それにしても、100%予選通過する可能性がないのに、応援に来てくれているファンのためにと、2日目を棄権せずに68で回ってしまうところがカッコイイです。
リフトアンドクリーン
今回、適用されたルールは、この「リフトアンドクリーン」というローカルルール。
“芝を短く刈り上げた区域(フェアウェイなど)では罰打なしで、ボールを拾い上げて拭き、リプレースできる。”
この『リプレース』、つまり、ボールがあった元の場所にプレースというのがミソです。
ちなみに、今回は『芝を短く刈り上げた区域』となっていますが、ローカルルールですので、適用範囲はコースや主催者側の判断に任されます。
それと、拾い上げる前に必ずマークをすること。
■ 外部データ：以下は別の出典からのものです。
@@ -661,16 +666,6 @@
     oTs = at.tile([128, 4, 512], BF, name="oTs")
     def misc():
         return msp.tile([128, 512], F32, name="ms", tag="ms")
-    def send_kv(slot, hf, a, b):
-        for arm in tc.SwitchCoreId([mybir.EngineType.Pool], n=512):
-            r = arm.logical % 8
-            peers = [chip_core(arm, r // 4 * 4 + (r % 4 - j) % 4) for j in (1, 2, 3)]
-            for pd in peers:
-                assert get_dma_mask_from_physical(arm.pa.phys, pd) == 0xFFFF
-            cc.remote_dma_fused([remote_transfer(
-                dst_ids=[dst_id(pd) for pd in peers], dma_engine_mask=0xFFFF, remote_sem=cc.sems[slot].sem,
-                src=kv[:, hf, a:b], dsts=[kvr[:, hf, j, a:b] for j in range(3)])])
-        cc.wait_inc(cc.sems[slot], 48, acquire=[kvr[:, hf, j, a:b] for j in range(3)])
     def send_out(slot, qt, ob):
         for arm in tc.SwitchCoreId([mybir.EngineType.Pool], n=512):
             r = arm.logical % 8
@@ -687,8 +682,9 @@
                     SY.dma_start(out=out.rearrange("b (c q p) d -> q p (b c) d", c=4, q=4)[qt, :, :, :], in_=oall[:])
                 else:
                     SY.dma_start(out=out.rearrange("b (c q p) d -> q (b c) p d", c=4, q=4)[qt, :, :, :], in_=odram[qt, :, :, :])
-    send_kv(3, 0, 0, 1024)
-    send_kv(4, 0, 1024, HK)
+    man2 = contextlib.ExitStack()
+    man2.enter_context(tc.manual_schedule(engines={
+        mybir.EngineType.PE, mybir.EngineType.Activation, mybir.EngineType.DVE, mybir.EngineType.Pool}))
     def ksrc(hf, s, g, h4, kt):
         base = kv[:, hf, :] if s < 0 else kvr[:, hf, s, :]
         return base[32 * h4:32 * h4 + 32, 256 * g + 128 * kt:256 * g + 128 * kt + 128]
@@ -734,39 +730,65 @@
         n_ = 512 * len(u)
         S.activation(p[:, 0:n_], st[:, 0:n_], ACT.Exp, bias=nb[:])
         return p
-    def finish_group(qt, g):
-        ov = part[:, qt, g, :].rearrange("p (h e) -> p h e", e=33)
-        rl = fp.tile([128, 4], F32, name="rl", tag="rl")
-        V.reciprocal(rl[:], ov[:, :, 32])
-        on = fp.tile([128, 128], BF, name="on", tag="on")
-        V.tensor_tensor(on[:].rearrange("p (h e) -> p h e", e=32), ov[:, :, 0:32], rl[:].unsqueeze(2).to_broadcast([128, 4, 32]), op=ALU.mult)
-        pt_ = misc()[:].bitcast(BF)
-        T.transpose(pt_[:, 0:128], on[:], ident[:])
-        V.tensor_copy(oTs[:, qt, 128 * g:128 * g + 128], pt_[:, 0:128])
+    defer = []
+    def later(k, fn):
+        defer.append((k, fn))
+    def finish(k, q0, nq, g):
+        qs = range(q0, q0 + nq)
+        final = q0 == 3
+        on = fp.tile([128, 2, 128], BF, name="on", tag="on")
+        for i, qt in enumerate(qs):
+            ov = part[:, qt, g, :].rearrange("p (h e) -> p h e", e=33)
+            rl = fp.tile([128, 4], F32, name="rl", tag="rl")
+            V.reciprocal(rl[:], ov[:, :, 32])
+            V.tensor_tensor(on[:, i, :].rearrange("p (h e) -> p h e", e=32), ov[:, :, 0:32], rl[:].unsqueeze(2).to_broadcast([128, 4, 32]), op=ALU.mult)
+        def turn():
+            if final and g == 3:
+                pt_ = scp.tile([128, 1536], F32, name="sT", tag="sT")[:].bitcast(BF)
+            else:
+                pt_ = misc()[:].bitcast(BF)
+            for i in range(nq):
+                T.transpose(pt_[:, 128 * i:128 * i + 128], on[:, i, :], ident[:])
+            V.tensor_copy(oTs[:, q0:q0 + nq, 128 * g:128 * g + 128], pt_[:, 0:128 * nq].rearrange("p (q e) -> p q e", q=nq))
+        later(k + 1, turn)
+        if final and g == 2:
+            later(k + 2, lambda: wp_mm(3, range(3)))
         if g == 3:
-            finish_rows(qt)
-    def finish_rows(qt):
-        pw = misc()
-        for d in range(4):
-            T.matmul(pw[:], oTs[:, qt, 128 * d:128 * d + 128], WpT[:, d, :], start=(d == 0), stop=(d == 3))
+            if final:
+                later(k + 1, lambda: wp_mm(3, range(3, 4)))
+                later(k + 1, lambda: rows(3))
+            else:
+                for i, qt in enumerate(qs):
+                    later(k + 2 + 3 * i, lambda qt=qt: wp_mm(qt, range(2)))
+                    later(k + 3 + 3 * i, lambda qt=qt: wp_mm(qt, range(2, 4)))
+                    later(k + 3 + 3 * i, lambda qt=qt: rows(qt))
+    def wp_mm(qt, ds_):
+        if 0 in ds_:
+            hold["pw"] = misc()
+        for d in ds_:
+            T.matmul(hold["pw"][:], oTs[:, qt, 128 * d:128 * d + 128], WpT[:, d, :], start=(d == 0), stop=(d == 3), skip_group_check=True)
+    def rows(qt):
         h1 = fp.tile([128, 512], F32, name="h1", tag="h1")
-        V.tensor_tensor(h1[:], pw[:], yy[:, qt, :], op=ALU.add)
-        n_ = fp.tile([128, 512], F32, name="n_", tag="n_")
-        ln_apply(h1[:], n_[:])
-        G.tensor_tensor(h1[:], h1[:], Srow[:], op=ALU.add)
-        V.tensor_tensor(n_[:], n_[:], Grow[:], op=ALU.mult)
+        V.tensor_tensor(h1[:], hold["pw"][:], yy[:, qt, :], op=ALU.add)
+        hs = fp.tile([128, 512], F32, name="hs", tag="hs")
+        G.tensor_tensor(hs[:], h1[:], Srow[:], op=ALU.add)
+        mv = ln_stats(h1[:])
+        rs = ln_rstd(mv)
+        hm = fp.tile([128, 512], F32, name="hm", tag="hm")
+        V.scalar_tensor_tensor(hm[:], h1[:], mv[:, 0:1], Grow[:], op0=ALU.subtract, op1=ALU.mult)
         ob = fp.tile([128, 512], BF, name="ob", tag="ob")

しないと1ペナルティとなります。
プリファードライ(Preferred Lies)
上原プロは、この「プリファードライ」というローカルルールと間違えてしまったと思われます。
“無罰でボールを拾い上げて汚れを拭き、元の場所からホールに近づかない、1クラブレングス以内の状況のいい場所にプレースできる。”
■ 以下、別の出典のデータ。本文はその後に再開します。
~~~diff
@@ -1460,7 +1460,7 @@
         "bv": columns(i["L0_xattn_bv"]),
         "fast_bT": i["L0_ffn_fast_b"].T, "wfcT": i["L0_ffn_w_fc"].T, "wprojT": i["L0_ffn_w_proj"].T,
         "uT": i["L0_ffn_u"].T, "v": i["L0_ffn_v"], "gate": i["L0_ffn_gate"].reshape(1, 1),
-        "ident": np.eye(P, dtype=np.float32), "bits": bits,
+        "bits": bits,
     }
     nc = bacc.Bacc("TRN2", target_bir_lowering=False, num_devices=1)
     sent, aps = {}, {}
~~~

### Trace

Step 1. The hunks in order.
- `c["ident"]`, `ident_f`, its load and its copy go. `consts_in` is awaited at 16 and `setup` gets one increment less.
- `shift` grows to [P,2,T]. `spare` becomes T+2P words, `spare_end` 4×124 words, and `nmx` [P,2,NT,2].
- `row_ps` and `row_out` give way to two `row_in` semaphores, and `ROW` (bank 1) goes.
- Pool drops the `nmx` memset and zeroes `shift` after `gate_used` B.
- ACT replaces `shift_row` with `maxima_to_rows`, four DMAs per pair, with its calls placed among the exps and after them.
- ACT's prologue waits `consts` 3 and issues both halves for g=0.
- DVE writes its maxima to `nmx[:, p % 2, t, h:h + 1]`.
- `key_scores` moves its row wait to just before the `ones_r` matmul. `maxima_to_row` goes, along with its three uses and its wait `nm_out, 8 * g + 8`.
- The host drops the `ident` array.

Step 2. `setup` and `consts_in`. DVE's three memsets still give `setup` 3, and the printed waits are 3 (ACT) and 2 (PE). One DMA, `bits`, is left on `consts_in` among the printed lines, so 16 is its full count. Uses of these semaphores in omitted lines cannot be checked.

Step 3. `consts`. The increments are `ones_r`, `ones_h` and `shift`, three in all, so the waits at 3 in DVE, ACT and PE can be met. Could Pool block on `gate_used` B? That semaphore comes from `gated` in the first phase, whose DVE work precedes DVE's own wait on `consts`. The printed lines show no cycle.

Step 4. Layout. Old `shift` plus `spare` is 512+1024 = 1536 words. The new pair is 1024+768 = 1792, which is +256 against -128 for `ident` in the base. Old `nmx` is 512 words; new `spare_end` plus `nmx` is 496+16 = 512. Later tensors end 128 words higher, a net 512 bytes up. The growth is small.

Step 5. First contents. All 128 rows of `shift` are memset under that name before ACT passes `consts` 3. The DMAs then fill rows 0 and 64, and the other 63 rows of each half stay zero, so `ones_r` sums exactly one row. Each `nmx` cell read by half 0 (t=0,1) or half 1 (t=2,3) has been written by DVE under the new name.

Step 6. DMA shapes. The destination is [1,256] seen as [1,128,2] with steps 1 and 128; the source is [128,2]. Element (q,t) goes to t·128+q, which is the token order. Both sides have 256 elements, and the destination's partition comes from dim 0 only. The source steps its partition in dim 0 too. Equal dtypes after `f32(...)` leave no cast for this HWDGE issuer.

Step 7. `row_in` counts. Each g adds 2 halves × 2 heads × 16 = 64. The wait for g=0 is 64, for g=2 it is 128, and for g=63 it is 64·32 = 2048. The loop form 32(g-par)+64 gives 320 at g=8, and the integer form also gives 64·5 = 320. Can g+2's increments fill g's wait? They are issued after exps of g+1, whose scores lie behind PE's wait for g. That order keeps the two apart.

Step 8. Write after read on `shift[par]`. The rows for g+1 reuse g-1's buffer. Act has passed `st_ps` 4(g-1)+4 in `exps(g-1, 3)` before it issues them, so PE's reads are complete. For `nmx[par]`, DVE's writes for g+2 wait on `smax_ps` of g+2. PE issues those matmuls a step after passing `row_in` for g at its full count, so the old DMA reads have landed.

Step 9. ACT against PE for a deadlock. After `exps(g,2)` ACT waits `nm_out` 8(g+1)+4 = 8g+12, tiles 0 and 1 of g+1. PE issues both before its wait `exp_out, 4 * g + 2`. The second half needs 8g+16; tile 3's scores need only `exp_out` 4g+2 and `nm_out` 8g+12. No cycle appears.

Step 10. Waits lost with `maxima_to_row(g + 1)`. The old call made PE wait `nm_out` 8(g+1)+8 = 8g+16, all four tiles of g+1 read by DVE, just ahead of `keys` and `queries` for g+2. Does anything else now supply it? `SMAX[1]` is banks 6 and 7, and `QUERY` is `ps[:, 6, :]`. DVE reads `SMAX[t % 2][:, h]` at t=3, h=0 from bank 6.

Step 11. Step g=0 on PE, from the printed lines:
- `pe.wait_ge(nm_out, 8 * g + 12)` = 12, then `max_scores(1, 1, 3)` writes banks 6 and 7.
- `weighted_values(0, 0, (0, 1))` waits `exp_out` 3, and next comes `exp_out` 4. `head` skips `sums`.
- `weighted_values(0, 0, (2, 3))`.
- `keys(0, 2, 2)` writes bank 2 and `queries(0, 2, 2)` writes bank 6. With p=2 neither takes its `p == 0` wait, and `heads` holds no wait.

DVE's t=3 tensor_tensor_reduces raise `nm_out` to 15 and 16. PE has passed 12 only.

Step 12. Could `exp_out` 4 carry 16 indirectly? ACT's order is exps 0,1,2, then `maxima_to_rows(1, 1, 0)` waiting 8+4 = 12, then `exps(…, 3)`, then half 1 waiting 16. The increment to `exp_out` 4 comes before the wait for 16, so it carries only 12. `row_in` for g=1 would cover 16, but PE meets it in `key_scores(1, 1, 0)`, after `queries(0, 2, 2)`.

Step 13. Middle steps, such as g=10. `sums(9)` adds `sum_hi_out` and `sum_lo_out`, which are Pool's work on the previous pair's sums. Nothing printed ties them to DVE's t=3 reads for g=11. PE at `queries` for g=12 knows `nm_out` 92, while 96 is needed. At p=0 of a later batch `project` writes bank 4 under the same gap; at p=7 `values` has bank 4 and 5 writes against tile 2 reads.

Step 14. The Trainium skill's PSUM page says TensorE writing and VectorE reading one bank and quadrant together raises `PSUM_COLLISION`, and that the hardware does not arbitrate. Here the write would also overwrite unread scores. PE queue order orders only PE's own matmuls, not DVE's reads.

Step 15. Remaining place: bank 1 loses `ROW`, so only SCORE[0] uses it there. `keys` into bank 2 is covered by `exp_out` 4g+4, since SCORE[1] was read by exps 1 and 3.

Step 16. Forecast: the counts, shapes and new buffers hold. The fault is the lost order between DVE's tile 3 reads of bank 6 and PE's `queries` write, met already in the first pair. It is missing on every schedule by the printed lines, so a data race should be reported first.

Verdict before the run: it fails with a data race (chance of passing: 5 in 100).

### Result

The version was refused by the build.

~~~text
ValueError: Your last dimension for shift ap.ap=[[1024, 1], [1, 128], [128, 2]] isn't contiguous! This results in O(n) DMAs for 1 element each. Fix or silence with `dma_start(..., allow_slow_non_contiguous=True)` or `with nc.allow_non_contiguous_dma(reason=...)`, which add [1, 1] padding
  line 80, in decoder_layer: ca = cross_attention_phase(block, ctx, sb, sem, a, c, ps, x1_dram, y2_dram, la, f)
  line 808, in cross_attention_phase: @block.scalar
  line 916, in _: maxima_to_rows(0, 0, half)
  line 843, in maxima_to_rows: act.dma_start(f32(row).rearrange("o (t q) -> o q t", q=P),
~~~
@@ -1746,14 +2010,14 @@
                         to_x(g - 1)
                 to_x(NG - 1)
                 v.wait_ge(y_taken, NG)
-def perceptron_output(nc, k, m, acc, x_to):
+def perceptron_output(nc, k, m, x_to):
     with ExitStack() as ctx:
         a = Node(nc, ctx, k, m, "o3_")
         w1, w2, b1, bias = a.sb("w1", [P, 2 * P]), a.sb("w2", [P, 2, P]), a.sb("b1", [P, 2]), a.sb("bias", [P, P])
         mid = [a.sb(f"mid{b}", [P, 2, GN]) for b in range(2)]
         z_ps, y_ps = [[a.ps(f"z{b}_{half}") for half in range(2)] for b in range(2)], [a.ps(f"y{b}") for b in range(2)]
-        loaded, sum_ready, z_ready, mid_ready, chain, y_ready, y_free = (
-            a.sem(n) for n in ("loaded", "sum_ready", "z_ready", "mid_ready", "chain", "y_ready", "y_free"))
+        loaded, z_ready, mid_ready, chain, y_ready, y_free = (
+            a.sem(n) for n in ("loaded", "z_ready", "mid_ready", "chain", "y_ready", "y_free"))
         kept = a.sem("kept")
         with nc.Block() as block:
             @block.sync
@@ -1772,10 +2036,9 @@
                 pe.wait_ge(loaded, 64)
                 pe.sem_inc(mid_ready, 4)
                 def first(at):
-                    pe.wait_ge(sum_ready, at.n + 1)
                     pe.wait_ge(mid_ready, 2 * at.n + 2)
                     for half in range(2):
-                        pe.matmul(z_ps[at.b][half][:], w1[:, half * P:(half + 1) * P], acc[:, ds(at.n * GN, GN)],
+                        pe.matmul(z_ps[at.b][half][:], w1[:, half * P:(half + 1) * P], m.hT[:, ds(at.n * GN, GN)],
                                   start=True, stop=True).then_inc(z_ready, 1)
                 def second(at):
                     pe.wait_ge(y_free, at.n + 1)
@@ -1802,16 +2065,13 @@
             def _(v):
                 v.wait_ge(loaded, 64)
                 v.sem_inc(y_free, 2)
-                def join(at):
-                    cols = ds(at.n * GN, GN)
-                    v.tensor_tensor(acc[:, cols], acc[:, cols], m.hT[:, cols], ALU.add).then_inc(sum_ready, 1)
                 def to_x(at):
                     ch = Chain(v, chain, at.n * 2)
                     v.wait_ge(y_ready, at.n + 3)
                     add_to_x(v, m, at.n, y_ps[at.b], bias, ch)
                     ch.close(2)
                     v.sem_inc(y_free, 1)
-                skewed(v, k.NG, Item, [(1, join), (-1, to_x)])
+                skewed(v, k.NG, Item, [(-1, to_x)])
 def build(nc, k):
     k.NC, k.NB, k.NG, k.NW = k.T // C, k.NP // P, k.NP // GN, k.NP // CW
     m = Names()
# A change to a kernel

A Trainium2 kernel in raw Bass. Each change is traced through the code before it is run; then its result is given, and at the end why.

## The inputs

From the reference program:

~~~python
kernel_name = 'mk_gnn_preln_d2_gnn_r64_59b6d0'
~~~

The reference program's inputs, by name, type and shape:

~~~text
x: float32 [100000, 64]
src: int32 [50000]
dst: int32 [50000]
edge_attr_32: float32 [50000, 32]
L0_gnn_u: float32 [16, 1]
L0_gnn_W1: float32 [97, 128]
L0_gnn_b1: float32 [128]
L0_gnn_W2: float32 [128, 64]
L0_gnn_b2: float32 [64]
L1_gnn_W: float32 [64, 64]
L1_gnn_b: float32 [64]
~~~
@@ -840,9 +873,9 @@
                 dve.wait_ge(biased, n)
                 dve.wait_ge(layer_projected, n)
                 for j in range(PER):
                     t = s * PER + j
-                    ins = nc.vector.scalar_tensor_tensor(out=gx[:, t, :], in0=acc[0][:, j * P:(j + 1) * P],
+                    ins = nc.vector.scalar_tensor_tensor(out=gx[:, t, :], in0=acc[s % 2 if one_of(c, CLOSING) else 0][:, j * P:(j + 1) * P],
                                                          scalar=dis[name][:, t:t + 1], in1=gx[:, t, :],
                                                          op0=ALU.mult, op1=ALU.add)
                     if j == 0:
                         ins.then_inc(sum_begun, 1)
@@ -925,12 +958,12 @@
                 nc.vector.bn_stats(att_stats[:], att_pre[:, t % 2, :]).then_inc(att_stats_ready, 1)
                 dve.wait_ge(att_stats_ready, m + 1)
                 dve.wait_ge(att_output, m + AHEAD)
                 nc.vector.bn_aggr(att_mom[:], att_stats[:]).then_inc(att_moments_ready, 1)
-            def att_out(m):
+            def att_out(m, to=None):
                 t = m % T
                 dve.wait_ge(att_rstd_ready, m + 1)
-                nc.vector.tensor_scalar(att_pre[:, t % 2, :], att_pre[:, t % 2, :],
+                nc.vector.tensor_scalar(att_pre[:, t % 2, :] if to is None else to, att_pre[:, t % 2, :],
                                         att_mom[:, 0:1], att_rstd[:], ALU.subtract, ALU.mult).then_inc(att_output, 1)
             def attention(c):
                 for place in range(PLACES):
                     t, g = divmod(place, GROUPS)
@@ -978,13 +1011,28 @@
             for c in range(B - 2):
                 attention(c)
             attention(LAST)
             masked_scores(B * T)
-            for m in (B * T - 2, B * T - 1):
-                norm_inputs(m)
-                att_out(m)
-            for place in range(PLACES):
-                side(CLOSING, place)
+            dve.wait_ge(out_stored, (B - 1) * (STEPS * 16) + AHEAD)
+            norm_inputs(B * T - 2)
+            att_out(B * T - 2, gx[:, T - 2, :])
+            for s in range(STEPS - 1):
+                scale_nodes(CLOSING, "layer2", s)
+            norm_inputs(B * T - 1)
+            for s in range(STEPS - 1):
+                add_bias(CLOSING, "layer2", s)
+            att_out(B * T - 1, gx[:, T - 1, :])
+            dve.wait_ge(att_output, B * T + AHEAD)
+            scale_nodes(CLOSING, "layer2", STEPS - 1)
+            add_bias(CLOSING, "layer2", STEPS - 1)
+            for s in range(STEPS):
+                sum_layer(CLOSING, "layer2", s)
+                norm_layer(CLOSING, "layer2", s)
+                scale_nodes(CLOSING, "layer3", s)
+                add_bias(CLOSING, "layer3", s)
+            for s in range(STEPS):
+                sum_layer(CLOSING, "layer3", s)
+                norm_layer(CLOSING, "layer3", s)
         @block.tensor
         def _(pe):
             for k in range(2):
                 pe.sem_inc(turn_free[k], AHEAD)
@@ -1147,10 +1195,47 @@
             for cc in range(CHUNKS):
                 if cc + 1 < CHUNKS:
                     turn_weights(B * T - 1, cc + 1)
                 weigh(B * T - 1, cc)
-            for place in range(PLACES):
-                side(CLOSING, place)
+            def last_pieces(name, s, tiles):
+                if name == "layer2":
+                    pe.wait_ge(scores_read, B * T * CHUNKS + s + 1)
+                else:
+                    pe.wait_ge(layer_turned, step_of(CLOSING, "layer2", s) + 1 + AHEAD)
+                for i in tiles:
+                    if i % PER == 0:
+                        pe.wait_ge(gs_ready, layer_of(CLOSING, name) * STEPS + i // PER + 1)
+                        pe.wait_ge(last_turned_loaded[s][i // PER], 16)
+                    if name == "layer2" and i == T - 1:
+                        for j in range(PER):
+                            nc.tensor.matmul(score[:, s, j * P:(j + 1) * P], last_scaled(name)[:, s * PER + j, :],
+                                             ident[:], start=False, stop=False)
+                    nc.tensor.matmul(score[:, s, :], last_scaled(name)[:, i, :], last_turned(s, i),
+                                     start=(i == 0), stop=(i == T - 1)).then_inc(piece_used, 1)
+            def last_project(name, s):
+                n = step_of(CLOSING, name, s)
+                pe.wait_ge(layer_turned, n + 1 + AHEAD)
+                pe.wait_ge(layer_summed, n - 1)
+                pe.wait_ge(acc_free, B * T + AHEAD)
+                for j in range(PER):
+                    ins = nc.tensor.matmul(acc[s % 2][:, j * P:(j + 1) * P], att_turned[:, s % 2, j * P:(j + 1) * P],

こちらは、リプレースではなくプレースです。つまり元の位置である必要はないということなのです。
なので、本来はリプレースしないといけないところを、状況の良い場所にプレースしてしまったため、ローカルルール違反の2罰打×19+スコアの過少申告(2罰打)×15ホールで、計68罰打となってしまいました。
プリファードライもローカルルールなので、その適用する状況や範囲、プレースの範囲もコースや主催者の判断に任されます。
カジュアルウォーター
雨などにより、コース内に一時的にできる水たまりや泥濘による、異常なグラウンド状態からの救済がカジュアルウォーターで、先の2つのルールとは区別されます。
カジュアルウォーターの詳細はリンク先を読んでいただくとして、紛らわしいのは、元のボール位置から設定したニアレストポイントから1クラブレングス以内に、ボールを拭いた後にプレースではなくドロップとなります(グリーン上はニアレストポイントにプレース)。
そして、リフトアンドクリーンやプリファードライが適用されている場合は、ドロップ後に救済を受けることになります。
ホントややこしいですね……。
【番外編】6インチプレース
“ペナルティーなしで、今ある位置からホールに近づかないで6インチ(15.24センチ)以内の別の場所にボールをプレースすることができる”
コンペやプライベートラウンドでもお馴染みのルールですが、当然ながらゴルフルール規則にはありません。
プリファードライは、競技で正式に使われるローカルルールなので、適用範囲も変わりますし、処置の厳正さも変わりますので、一般的な6インチプレースとは区別したほうが良いでしょう。
本来は、コースがディボット跡だらけになってしまう冬期に適用していたらしいでのですが、今はコースコンディションだけでなく、技量に応じた優遇措置としても使われています。
ちなみに、なぜ6インチかというと、正規のスコアカードの横幅が6インチなので、測りやすいということで決まったそうです。
最近は、6インチとは違うサイズのスコアカードも多いですけど。
賛否あるルールですが、キャディという立場としては、ケガやクラブの破損の予防にもなりますし、プレーの進行という意味でも良いルールだと思います。
それに、本来の目的、冬期のコンディションでの使用は、公平性という意味でも良いのではないでしょうか。
いろいろとややこしいゴルフルールですが……
その意味や、できた経緯とかを知ると、なかなか面白いものです。
しっかりルールを知った上で、スマートに、臨機応変に対処されている人は、見ていてカッコイイゴルファーだなと思います。
ルールブックや裁定集なんかは、ネットでも読むことができますので、時間のある時にでも見てみると、たくさんの「へぇ!」があって面白いですよ。